The british ale one looks sorta like a hefe and doesn't taste like I imagined it would. Anyone have experience with the british ale yeast? Also, is it normal for two different yeasts to produce such different colored beer using the same wort?

Thanks

I can't comment on those two yeasts since I have never used them, but I believe what you are seeing is that one yeast was a lot more flocculant than the other. The british one sounds like it still has a lot of yeast in suspension and that is making it cloudy and appear lighter in color.

When the british yeast finally settles, you will probably have two batches of beer that are the same color, but they will almost certainly not taste the same.
 
Pretty much what Walker said sounds right. I have used the 1968 before and it ferments fast and flocculates like crazy. My ESB was crazy clear after 5 days in primary. It seriously looked like I had already cold crashed it. Give the batch with the 1098 some time to floc out and the color should look the same.

On the Wyeast site it list the flocculation properties of 1968 as "Very High" and 1098 as "Med-High". Give it some time and cold crash it :mug:
 
I use 1968 for some english porters & most of my esb's.

Yes, definitely less hop forward. A subtle graham cracker/ovaltine flavor... I hadn't thought about it like that, but I think that might be a good comparison. I've always said it was a round, slightly sweet malt (slightly fruity/good twangy which graham cracker/ovaltine has), with warm bread flavor. I've never been able to truly nail it down.

I do back off on crystal malts a bit when using this yeast, b/c it tends to enhance the crystal malts flavor, esp since I've moved to Marris Otter as my base grain.

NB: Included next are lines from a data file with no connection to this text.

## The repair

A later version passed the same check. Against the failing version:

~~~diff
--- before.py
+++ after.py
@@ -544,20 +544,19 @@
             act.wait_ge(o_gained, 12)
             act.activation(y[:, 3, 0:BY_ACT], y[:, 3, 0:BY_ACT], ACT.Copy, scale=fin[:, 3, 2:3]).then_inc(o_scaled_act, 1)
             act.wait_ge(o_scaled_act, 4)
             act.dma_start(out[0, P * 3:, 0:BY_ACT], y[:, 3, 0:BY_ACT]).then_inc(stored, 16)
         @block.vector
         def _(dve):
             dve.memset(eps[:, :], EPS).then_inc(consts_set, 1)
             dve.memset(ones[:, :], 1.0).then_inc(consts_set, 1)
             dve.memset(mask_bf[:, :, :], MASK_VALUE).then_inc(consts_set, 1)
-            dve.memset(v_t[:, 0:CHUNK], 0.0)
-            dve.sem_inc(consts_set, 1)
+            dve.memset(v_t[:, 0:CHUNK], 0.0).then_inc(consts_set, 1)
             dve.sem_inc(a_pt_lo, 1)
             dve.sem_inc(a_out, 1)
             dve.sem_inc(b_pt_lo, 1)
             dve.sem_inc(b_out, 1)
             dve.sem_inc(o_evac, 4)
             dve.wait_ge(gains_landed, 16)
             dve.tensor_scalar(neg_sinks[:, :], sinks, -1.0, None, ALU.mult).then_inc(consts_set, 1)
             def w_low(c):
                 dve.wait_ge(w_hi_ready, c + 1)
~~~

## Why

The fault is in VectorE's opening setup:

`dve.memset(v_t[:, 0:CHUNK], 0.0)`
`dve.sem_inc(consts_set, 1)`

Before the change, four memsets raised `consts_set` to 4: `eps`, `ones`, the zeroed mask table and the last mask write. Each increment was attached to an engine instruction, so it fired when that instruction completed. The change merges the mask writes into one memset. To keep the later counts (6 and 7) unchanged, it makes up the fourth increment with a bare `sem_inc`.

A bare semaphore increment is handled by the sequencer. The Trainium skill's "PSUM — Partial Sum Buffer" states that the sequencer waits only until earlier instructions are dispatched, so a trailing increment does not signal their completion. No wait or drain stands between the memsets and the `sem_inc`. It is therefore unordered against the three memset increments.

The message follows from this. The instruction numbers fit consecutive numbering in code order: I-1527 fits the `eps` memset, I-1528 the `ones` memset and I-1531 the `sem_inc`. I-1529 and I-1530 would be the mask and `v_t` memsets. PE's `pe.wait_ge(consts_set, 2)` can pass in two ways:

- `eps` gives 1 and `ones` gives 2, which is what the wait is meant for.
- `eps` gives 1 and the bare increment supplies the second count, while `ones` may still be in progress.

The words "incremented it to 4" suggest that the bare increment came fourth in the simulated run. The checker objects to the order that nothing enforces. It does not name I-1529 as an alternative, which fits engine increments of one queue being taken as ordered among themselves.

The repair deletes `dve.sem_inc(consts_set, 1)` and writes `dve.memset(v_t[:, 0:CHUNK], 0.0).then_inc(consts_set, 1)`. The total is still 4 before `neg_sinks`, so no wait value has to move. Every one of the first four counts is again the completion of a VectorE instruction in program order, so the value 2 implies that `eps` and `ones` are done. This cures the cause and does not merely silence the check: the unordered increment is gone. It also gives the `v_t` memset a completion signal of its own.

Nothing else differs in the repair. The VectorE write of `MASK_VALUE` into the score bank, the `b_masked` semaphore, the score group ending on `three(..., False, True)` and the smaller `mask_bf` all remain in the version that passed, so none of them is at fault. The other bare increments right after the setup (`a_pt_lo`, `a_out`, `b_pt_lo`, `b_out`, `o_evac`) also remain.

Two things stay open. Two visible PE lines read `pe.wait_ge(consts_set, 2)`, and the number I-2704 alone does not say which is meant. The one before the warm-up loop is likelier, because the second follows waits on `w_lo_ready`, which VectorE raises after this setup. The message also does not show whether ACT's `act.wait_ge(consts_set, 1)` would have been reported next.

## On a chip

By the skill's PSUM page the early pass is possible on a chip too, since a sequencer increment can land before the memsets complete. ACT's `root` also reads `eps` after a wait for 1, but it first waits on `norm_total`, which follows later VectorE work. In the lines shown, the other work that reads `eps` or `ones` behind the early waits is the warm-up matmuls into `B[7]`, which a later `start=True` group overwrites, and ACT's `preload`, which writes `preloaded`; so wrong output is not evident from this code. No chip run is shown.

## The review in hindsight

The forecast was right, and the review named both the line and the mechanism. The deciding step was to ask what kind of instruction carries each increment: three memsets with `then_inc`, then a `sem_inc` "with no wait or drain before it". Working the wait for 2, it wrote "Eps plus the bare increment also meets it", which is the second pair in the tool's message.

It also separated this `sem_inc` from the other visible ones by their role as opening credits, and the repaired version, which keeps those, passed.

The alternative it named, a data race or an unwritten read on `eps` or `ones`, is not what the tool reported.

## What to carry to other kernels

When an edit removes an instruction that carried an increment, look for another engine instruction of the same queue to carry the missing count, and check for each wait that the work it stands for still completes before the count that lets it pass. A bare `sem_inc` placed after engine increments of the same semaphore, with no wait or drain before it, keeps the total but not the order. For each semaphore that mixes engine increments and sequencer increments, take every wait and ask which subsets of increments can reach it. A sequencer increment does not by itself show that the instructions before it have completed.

It does blow very strong pear esters when fermenting and some of the esters do tend to stick around. I don't have anything I could check against right now but, I should have an ESB coming up in the late fall. (unless my buddy brews an ESB sooner than I do.) Looking forward to using both these yeasts again in the fall when I can ship yeast through the mail again.

I may resurrect this post when I have something to compare it to.